One year after Donald Trump unveiled his sweeping tariff plan in the White House Rose Garden, the bill for that experiment is still showing up in American households’ budgets. Apparently tariffs do not, in fact, politely disappear once the speeches are over.
At the ceremony in Washington, Trump announced a 10 percent global tariff as part of a broad executive order he called “Liberation Day.” The reaction was immediate. Markets tumbled sharply, posting their worst drop since the pandemic, and countries rushed either to strike deals with Washington or retaliate with tariffs of their own.
The legal fight is still going
The next major turn came on February 20, when the Supreme Court ruled that most of Trump’s tariffs were illegal. The justices said the president does not have the power to impose broad, open-ended tariffs simply by declaring a national emergency.
That ruling did not end the trade fight. Within hours, Trump leaned on a different law to impose a temporary tariff, which is scheduled to expire in July. So the tariffs changed shape rather than vanishing, which is a familiar sort of workaround in Washington.
Even though the original measures have now been struck down, their economic effects have already done the damage. Economists at the New York Federal Reserve found that the average effective US tariff rate climbed from 2.6 percent to more than 13 percent between the tariffs taking effect and the Supreme Court’s decision. That is the highest effective tariff level the US has seen since World War II.
What tariffs actually do
Tariffs are hardly a novelty. US administrations of both parties have used them for years to protect specific industries, pressure trading partners or gain leverage in negotiations.
In plain terms, a tariff is a tax on imported goods and services. It makes foreign products more expensive, with the idea that shoppers will buy domestic alternatives instead. In theory, that sounds elegant. In practice, someone still has to pay.
Who paid the price
Trump said tariffs would shrink the trade deficit and make the country richer. The data suggest a less flattering outcome for consumers.
According to the Tax Foundation, US households paid more than $1,000 extra in 2025 for the same groceries, clothing and cars they were already buying. The Penn Wharton Budget Model estimates that the US collected more than $287.1 billion in customs duties in 2025, and $64.4 billion so far in 2026.
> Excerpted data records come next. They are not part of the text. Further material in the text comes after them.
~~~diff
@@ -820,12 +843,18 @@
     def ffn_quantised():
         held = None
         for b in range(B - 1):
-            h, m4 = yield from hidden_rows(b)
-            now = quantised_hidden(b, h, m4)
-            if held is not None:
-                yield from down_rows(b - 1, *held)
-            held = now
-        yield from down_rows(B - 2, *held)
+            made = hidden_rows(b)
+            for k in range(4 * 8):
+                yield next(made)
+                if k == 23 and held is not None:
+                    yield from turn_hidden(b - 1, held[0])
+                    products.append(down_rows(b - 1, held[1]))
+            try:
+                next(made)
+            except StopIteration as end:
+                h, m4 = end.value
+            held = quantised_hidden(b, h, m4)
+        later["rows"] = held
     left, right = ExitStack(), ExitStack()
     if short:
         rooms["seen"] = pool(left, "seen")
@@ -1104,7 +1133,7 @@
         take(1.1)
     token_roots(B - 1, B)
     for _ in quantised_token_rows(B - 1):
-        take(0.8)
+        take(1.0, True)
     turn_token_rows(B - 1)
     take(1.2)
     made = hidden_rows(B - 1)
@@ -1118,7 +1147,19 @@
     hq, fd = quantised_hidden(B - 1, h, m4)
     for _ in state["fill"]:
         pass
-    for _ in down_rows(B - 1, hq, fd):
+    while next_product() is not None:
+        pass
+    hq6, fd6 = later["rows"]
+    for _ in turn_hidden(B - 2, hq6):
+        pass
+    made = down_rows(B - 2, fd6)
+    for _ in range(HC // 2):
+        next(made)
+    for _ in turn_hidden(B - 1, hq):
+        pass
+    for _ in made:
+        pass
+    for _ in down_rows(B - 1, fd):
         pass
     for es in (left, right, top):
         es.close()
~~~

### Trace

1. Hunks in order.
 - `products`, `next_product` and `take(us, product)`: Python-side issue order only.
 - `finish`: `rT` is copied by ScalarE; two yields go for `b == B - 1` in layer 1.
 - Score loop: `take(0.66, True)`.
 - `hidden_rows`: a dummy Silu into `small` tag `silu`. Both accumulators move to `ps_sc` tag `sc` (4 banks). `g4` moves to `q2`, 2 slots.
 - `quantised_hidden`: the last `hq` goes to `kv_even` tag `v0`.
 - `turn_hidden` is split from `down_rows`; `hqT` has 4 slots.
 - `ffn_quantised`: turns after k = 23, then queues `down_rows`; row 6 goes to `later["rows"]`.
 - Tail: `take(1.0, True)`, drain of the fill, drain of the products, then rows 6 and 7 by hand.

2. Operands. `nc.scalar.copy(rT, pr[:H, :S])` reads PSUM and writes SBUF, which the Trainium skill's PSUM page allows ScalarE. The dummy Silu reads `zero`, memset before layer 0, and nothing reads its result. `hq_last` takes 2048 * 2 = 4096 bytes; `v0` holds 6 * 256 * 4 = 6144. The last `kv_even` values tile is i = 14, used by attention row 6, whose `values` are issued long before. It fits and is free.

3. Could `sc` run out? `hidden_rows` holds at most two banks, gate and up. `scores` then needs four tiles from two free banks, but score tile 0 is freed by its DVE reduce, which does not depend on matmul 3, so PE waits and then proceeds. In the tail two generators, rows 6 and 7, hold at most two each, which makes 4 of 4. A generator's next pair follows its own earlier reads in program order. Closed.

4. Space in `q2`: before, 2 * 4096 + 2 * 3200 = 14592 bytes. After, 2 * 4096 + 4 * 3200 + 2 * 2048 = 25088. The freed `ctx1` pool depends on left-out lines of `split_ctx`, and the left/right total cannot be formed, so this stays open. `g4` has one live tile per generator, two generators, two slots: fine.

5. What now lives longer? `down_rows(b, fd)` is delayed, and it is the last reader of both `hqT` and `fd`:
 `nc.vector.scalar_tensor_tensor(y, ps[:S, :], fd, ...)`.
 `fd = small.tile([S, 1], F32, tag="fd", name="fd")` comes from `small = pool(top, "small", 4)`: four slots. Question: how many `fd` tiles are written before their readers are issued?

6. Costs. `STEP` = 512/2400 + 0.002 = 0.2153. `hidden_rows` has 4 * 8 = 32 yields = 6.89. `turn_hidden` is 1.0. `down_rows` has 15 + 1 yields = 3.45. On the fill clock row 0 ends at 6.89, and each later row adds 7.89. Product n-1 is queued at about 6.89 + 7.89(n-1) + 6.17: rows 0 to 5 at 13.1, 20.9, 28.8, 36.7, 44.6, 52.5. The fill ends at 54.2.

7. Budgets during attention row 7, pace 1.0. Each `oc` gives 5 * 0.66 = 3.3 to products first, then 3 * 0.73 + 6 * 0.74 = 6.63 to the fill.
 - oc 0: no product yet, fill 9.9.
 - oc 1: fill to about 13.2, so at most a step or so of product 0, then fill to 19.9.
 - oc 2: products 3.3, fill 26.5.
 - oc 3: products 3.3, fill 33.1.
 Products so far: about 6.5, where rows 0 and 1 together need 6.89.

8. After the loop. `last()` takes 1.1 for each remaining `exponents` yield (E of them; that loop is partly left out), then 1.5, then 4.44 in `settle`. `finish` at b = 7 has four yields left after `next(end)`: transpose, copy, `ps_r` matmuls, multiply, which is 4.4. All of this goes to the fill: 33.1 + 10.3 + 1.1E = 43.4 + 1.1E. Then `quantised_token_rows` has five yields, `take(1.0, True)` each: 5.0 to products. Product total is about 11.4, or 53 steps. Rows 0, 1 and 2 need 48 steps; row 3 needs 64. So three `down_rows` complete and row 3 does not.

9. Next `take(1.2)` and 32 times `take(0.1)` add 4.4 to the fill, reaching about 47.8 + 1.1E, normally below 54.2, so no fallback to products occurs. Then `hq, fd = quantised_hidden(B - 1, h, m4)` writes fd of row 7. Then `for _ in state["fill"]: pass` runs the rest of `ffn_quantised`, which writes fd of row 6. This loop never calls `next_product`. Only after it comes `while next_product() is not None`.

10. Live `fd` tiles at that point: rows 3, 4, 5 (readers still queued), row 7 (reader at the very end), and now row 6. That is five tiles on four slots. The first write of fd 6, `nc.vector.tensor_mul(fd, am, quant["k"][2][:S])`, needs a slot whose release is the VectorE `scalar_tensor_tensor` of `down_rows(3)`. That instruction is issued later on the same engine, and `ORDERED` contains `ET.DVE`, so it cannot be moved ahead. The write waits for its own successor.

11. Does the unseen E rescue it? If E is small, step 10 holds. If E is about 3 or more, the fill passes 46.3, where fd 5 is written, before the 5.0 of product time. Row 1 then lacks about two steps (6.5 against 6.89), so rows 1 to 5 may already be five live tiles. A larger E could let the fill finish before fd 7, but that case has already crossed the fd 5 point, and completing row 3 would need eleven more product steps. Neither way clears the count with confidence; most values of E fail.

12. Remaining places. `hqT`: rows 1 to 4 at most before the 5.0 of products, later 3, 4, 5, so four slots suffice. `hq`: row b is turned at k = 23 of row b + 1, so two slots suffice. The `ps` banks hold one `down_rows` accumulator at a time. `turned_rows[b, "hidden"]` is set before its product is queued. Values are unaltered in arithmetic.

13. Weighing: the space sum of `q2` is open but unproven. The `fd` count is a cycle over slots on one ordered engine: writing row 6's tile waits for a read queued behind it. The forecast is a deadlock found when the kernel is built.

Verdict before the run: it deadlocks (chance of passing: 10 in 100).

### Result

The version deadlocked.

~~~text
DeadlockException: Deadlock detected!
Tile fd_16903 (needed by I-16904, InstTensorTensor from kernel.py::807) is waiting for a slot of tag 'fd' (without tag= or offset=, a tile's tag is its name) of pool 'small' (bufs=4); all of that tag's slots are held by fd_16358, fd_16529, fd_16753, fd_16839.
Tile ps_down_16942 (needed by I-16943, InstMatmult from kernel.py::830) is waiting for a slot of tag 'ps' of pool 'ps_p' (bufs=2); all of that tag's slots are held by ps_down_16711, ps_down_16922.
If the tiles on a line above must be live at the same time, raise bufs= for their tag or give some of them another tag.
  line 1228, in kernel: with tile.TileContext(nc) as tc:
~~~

There may also be a large refund headache ahead. After the Supreme Court ruling, the government could be forced to repay as much as $175 billion to businesses that paid the duties, according to Penn Wharton.
The burden stayed at home
The Trump administration insisted tariffs were really taxes on foreign governments, especially China and the EU, and that those countries would absorb the cost. The evidence points in the other direction.
Economists at the Federal Reserve Bank of New York found that nearly 90 percent of the economic burden fell on US businesses and consumers, while foreign exporters absorbed only a small share. New York Fed surveys also found that about half of tariff-hit businesses raised their prices, passing the cost straight through to customers.
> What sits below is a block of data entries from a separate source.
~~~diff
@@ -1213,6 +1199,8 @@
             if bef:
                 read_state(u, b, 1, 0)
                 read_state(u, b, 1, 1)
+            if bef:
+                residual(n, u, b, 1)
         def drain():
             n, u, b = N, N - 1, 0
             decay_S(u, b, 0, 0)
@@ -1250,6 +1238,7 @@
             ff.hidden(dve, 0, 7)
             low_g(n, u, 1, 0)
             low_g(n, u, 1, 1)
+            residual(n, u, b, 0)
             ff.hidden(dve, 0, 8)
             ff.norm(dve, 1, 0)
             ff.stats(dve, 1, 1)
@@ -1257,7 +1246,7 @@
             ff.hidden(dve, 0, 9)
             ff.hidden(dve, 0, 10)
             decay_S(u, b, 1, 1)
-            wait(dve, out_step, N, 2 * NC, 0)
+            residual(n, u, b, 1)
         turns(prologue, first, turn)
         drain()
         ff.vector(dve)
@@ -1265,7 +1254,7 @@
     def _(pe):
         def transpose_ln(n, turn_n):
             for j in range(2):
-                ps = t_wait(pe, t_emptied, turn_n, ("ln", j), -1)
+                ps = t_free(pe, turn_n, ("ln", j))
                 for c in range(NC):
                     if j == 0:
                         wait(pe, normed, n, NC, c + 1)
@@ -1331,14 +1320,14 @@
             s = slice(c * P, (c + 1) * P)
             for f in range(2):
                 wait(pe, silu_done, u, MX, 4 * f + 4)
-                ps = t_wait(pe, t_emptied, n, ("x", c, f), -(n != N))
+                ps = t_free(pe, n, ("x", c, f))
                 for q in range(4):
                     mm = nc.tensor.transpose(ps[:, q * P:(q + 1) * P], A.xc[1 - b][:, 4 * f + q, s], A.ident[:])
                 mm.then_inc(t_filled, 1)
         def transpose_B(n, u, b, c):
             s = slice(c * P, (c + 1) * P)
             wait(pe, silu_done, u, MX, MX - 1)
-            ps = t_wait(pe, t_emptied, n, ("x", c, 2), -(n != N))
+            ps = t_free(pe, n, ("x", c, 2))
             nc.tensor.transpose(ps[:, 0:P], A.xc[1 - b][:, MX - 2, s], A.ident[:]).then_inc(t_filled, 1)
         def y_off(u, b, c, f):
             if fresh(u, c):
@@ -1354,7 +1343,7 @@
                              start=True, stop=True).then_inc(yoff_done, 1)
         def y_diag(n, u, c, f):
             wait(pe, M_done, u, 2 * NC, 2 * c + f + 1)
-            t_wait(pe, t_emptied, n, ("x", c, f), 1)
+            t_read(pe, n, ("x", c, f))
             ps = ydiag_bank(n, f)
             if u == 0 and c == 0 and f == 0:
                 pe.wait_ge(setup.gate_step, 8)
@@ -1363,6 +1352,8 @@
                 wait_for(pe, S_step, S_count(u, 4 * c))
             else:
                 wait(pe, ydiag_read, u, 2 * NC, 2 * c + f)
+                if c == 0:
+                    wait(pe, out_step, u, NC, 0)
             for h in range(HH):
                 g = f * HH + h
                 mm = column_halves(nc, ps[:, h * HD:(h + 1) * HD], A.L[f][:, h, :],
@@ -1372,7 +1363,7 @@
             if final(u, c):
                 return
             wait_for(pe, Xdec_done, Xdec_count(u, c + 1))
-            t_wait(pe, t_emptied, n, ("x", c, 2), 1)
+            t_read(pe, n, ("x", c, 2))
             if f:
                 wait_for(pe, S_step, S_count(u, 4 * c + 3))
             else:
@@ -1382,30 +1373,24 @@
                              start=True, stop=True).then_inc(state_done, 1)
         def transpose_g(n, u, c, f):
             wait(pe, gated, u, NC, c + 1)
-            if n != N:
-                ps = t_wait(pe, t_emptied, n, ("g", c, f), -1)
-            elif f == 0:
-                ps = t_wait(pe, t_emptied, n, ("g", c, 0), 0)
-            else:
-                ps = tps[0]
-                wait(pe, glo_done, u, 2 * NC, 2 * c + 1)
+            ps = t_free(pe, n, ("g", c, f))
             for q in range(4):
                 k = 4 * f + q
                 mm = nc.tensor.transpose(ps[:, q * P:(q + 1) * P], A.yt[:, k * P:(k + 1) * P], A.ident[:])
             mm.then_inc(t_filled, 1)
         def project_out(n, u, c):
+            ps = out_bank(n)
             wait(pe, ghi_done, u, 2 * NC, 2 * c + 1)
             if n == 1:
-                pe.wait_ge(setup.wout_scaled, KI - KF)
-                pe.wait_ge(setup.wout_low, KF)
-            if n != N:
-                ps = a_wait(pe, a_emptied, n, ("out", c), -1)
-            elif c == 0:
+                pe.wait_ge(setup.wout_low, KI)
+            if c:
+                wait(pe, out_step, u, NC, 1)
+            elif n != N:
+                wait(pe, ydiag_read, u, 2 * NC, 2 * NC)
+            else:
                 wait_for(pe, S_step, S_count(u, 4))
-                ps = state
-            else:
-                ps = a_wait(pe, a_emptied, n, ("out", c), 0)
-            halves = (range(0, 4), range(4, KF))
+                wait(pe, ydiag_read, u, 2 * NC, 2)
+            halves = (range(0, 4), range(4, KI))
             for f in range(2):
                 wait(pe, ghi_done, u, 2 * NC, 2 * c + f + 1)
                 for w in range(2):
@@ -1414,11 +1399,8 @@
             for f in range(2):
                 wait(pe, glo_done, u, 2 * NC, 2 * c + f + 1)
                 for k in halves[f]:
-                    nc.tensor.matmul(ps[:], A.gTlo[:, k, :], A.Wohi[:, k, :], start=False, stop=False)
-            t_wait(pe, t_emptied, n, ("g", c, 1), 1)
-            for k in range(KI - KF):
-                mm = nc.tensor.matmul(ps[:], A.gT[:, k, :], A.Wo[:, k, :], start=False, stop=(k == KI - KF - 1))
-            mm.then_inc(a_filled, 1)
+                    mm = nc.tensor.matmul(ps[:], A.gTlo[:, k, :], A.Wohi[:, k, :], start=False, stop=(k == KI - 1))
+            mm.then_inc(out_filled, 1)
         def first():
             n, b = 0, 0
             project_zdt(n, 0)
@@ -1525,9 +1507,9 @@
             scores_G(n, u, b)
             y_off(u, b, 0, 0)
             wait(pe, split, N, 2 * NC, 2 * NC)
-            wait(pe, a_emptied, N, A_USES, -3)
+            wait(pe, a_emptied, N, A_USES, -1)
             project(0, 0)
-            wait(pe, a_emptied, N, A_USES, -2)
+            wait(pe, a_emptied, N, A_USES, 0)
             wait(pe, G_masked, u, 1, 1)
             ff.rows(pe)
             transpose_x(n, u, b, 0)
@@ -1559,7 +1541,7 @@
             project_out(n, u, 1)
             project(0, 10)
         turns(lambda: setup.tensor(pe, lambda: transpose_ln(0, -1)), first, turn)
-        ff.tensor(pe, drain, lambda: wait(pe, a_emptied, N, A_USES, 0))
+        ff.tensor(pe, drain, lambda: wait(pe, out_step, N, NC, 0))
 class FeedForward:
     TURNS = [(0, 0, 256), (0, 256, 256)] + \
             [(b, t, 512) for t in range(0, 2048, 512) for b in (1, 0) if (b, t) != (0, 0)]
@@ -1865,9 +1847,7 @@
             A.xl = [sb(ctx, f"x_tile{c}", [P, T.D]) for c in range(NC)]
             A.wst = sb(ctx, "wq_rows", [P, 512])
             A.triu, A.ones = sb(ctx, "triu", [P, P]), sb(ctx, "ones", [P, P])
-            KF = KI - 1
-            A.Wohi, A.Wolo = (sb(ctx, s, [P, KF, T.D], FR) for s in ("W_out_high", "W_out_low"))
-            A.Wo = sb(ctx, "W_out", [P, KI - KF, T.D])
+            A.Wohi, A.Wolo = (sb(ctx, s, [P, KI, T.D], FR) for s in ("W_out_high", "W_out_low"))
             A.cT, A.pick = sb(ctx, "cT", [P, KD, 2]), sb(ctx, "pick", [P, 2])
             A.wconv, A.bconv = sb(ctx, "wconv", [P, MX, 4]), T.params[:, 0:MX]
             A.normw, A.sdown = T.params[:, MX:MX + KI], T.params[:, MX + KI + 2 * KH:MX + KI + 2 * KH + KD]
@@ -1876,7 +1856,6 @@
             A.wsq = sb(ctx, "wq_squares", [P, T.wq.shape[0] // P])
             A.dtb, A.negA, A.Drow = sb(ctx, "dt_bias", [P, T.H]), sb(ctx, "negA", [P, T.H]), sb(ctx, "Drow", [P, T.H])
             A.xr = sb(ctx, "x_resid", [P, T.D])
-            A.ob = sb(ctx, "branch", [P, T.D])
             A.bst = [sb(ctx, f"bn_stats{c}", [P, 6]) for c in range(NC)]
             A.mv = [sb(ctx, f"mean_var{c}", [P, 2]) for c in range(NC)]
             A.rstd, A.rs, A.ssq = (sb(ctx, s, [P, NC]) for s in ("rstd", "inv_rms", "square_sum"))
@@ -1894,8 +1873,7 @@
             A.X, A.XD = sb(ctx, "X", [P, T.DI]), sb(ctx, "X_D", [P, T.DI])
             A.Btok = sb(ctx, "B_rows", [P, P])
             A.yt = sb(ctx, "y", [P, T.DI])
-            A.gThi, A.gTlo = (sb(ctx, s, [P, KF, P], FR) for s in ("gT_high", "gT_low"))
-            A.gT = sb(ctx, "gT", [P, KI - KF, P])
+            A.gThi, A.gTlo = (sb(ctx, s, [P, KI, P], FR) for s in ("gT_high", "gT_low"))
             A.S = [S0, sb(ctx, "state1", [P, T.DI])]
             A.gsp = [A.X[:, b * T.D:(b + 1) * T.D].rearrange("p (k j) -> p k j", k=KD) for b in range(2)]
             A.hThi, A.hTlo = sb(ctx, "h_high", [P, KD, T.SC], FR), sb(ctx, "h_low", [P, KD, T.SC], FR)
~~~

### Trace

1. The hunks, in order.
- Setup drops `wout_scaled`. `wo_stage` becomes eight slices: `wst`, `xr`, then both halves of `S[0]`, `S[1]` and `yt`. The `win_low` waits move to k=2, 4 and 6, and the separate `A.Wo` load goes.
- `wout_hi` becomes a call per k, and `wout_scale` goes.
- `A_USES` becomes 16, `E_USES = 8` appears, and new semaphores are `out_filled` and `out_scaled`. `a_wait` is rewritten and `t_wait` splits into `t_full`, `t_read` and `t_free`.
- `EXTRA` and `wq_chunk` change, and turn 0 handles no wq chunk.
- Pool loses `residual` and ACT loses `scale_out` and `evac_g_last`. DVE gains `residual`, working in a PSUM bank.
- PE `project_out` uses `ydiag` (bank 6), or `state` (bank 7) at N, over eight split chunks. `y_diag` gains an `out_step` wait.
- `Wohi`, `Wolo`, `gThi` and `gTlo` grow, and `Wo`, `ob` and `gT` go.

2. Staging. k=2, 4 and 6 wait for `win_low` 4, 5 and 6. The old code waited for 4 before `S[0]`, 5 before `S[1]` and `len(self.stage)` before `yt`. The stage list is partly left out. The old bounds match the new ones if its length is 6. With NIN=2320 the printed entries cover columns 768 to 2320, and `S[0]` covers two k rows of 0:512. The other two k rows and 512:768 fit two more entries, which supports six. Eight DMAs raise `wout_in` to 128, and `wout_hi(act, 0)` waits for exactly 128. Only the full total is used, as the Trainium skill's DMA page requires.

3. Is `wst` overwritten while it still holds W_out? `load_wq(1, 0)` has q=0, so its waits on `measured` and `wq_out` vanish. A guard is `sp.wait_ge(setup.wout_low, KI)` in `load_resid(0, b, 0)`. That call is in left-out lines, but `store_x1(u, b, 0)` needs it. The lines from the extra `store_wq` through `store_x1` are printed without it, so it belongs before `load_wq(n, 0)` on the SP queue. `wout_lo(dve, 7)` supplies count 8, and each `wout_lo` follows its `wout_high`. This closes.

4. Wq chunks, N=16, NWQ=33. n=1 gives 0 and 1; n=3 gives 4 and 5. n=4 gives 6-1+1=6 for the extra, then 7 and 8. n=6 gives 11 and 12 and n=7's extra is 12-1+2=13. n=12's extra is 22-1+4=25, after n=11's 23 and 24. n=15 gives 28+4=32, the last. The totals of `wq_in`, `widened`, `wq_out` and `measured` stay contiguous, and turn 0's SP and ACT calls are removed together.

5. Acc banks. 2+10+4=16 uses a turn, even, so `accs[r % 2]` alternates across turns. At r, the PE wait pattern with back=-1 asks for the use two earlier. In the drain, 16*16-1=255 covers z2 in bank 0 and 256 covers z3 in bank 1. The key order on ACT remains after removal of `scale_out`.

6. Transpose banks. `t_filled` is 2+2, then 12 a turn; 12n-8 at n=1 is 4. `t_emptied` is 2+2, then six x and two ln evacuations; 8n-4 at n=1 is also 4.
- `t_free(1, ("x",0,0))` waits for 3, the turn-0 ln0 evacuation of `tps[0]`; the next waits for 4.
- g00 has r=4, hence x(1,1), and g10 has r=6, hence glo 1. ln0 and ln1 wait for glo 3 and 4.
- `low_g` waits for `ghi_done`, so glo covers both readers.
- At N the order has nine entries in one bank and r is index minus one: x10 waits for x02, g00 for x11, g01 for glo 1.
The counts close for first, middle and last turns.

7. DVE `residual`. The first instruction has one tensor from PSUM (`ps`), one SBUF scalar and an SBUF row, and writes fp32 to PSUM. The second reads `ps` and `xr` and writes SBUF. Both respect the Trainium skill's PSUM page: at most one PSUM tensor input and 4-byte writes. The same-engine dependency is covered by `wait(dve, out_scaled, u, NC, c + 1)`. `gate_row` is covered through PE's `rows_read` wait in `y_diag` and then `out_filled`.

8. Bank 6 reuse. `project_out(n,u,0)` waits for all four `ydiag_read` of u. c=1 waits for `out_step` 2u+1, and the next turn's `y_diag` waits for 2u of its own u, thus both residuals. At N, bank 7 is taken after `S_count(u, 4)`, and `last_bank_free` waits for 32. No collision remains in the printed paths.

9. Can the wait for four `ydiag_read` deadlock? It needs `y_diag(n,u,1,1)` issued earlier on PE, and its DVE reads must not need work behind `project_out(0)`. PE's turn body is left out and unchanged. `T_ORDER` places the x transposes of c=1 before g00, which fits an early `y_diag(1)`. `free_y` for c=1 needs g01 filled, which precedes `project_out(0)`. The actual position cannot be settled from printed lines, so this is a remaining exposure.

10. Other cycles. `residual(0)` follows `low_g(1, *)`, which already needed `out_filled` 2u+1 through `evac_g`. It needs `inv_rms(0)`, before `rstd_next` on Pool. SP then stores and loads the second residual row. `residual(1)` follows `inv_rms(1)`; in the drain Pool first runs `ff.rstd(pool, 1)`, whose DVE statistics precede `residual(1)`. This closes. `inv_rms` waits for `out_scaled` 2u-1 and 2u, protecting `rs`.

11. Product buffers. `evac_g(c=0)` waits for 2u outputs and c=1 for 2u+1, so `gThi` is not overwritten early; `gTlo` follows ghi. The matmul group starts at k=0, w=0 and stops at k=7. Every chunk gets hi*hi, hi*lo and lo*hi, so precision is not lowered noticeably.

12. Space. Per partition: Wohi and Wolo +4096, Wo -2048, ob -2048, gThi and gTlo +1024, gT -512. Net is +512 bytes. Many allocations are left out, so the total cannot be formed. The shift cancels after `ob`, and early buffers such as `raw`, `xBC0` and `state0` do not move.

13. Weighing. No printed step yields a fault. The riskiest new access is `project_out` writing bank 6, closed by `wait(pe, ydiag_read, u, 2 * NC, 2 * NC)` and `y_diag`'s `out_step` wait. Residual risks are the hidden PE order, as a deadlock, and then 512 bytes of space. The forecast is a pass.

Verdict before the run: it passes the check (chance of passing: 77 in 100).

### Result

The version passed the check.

The pain was not evenly shared. Lower-income households, which spend a larger share of their earnings on essentials such as food, clothing and transportation, were hit hardest. That tends to happen when basic goods get more expensive, a detail public policy sometimes discovers only after the invoices arrive.
In November, the Trump administration signed an executive order exempting more than 237 categories of food imports from the tariff regime. Coffee, beef and oranges were among the products removed. It was a notable retreat and an overdue admission of what economists had warned for months: tariffs on everyday goods hit Americans first and hardest.
With Trump’s IEEPA tariffs now being replaced by a flat 10 percent tariff, the Tax Foundation projects that the average cost to households will ease to about $600. That is better than $1,000, but it is still money coming out of consumers’ pockets, which is not usually described as a victory in most shopping aisles.